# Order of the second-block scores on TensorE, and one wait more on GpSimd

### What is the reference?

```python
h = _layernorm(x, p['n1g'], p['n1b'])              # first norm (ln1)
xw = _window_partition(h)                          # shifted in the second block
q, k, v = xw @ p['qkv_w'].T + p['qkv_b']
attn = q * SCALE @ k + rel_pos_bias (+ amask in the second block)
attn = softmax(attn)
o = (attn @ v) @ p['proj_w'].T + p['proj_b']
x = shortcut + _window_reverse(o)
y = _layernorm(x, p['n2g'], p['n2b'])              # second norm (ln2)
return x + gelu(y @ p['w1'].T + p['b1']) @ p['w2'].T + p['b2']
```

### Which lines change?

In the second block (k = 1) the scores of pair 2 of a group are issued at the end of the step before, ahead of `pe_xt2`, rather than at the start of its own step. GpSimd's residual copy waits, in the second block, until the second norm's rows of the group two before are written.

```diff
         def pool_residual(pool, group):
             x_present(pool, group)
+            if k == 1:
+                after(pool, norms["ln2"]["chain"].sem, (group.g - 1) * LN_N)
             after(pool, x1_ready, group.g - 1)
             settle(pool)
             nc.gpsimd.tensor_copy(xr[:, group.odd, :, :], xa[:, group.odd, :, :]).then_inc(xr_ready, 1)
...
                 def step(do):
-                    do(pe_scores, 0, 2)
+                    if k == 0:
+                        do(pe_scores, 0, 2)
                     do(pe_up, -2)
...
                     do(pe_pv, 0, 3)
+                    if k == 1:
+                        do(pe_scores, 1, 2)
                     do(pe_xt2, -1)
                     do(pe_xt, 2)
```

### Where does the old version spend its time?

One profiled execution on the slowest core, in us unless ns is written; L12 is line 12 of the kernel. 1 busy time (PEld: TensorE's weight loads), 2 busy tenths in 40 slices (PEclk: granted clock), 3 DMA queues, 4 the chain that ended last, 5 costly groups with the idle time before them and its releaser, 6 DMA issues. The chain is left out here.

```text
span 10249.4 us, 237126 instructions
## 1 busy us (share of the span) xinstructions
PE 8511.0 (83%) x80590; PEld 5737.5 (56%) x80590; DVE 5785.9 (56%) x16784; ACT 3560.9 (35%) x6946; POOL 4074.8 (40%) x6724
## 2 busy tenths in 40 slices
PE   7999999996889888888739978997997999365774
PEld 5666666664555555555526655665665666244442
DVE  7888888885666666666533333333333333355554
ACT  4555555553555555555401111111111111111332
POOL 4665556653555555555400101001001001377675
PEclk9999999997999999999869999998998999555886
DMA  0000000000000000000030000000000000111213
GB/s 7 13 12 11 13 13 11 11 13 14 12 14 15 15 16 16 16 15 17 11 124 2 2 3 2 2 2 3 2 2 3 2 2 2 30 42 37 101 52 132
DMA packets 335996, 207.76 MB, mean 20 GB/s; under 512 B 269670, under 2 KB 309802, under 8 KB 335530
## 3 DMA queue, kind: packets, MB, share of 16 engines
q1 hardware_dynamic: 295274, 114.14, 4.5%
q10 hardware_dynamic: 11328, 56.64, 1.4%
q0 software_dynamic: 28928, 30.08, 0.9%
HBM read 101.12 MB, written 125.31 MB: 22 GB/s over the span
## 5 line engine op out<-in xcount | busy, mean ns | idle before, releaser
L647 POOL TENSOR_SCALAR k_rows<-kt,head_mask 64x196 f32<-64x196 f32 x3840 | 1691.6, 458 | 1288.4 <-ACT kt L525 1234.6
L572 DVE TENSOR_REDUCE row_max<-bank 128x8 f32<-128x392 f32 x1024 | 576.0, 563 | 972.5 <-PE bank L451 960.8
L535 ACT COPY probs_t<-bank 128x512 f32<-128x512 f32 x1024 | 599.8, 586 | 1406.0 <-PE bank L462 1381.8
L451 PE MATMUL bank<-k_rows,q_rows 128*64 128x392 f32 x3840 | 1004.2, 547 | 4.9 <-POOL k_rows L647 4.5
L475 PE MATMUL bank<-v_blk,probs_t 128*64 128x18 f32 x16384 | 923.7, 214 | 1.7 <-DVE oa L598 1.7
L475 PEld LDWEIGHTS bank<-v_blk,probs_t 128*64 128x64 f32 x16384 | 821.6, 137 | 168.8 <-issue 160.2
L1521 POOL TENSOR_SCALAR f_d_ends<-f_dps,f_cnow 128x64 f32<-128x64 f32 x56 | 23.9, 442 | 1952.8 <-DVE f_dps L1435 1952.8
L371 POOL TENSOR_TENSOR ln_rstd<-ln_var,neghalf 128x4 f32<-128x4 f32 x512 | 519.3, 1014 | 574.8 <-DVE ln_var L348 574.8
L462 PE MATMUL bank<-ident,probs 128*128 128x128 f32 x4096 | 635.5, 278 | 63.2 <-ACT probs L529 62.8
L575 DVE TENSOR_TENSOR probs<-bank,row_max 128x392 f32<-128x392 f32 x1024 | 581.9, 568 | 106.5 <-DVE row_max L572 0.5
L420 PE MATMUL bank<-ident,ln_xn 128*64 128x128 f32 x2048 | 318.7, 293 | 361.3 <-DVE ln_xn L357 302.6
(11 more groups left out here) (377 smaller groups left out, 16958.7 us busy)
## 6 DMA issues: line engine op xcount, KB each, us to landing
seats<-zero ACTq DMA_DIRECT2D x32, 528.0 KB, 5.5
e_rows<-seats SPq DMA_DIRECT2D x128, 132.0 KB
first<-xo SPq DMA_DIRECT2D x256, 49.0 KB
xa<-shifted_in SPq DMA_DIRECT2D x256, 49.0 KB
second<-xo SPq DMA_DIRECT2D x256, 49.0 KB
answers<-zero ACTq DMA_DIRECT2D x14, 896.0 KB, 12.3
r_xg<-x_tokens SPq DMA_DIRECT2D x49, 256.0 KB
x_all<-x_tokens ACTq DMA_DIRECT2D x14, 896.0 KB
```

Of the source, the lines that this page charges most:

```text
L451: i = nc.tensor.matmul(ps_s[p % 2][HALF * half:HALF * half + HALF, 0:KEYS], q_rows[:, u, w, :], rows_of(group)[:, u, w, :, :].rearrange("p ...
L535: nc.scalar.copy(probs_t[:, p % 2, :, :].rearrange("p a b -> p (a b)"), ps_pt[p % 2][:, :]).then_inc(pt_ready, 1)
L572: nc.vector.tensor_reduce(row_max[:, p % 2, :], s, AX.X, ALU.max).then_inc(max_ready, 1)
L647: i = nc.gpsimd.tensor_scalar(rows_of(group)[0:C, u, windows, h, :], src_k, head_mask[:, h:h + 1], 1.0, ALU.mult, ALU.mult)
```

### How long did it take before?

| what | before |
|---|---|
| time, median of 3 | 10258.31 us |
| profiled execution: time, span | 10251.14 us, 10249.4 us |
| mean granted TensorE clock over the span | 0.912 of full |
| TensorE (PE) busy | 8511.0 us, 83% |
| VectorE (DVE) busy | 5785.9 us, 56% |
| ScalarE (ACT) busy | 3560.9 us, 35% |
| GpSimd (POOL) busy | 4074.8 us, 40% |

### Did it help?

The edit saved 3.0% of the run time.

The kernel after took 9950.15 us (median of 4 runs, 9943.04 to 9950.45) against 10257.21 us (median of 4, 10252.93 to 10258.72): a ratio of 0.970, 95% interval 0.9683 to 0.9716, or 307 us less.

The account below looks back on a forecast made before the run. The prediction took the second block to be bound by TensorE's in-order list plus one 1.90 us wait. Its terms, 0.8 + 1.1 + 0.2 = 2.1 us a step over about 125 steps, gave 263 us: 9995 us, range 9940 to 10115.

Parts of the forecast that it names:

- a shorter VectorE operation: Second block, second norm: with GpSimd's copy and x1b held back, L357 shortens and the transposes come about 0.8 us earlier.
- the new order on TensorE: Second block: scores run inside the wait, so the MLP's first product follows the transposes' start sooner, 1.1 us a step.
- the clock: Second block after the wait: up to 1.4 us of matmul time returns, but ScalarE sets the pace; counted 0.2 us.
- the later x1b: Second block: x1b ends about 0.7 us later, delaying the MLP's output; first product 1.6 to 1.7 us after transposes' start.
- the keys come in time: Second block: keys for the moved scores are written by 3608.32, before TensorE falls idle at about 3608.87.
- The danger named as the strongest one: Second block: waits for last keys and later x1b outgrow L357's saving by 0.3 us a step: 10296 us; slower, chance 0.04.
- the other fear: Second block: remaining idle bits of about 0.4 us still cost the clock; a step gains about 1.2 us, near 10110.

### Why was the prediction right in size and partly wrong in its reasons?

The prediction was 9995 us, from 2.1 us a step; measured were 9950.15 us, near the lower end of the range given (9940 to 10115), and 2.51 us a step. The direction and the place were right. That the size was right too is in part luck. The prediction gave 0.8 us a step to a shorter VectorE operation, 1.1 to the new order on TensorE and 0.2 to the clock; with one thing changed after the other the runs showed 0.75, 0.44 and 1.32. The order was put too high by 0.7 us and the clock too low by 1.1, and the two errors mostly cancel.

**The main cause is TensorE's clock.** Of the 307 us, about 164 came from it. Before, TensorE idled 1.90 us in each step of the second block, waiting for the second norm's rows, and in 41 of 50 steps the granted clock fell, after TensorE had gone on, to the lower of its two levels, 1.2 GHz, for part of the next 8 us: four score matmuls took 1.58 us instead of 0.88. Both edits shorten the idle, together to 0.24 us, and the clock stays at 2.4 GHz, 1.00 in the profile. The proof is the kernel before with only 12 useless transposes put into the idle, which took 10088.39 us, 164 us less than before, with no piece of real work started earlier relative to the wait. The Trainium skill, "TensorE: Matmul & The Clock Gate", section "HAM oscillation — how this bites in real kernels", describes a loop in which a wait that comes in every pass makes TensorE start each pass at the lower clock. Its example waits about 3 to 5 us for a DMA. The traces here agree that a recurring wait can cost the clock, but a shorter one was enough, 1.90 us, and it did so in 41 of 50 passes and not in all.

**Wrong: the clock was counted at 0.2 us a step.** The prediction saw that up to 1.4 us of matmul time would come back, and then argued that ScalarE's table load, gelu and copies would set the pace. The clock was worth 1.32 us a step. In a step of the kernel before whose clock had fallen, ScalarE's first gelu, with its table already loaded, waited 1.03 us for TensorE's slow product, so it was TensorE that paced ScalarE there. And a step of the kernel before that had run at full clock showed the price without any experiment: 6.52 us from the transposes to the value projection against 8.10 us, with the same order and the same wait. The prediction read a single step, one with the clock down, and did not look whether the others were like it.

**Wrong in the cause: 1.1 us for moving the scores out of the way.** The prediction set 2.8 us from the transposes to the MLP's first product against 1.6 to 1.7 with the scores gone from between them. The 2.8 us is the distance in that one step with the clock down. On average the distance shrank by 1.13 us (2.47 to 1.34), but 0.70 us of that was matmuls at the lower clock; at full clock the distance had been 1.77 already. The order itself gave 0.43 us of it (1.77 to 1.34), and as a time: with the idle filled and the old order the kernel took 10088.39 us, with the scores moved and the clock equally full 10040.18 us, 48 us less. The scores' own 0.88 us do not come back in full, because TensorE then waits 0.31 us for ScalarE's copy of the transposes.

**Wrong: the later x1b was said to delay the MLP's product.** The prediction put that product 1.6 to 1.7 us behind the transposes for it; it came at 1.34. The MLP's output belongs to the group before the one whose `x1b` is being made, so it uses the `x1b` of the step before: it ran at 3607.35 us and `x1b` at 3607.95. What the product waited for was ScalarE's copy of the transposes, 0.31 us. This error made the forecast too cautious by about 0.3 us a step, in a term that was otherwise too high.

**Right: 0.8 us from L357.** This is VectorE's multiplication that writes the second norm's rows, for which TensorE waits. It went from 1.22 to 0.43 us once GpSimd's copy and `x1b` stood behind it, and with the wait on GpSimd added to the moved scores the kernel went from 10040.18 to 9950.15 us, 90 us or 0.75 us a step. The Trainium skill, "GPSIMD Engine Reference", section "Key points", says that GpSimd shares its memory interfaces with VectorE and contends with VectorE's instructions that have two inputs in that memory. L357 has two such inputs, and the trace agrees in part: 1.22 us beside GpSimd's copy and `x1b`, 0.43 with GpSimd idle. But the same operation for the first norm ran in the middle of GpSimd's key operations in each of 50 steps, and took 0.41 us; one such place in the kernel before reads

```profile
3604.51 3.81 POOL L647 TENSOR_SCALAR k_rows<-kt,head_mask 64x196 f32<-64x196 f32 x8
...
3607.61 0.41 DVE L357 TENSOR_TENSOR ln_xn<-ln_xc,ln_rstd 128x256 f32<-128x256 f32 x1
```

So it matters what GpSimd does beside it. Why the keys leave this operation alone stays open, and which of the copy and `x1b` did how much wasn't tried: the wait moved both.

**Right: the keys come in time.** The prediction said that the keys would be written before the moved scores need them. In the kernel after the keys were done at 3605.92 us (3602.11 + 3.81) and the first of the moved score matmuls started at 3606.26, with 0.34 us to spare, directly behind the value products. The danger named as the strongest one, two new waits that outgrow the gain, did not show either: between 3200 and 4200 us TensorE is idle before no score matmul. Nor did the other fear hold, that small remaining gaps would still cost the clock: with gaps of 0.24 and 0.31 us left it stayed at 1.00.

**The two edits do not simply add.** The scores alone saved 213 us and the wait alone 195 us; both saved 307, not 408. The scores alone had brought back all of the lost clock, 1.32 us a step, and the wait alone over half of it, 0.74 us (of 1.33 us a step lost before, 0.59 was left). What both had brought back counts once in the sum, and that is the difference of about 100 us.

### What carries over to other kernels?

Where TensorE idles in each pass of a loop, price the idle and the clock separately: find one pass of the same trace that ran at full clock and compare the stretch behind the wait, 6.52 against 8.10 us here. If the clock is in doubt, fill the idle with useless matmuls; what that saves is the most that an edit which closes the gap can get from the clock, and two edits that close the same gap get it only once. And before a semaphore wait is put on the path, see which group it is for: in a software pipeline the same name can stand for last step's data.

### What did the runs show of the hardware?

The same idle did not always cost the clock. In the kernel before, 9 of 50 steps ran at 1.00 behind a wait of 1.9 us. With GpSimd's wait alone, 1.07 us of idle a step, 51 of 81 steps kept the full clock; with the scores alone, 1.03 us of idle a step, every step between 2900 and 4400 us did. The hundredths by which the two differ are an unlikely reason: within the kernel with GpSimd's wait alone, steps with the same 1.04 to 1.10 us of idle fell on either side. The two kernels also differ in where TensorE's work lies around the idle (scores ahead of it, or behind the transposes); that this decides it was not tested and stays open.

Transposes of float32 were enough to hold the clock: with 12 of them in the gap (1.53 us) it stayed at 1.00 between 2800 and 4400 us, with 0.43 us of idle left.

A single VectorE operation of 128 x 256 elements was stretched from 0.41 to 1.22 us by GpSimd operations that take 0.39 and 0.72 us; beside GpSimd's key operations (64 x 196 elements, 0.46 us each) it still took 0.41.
== == ==
Above are some records; copy each line there that contains "mean".

--- SOLUTION FOR THIS EXERCISE ---
DMA packets 335996, 207.76 MB, mean 20 GB/s; under 512 B 269670, under 2 KB 309802, under 8 KB 335530
## 5 line engine op out<-in xcount | busy, mean ns | idle before, releaser
| mean granted TensorE clock over the span | 0.912 of full |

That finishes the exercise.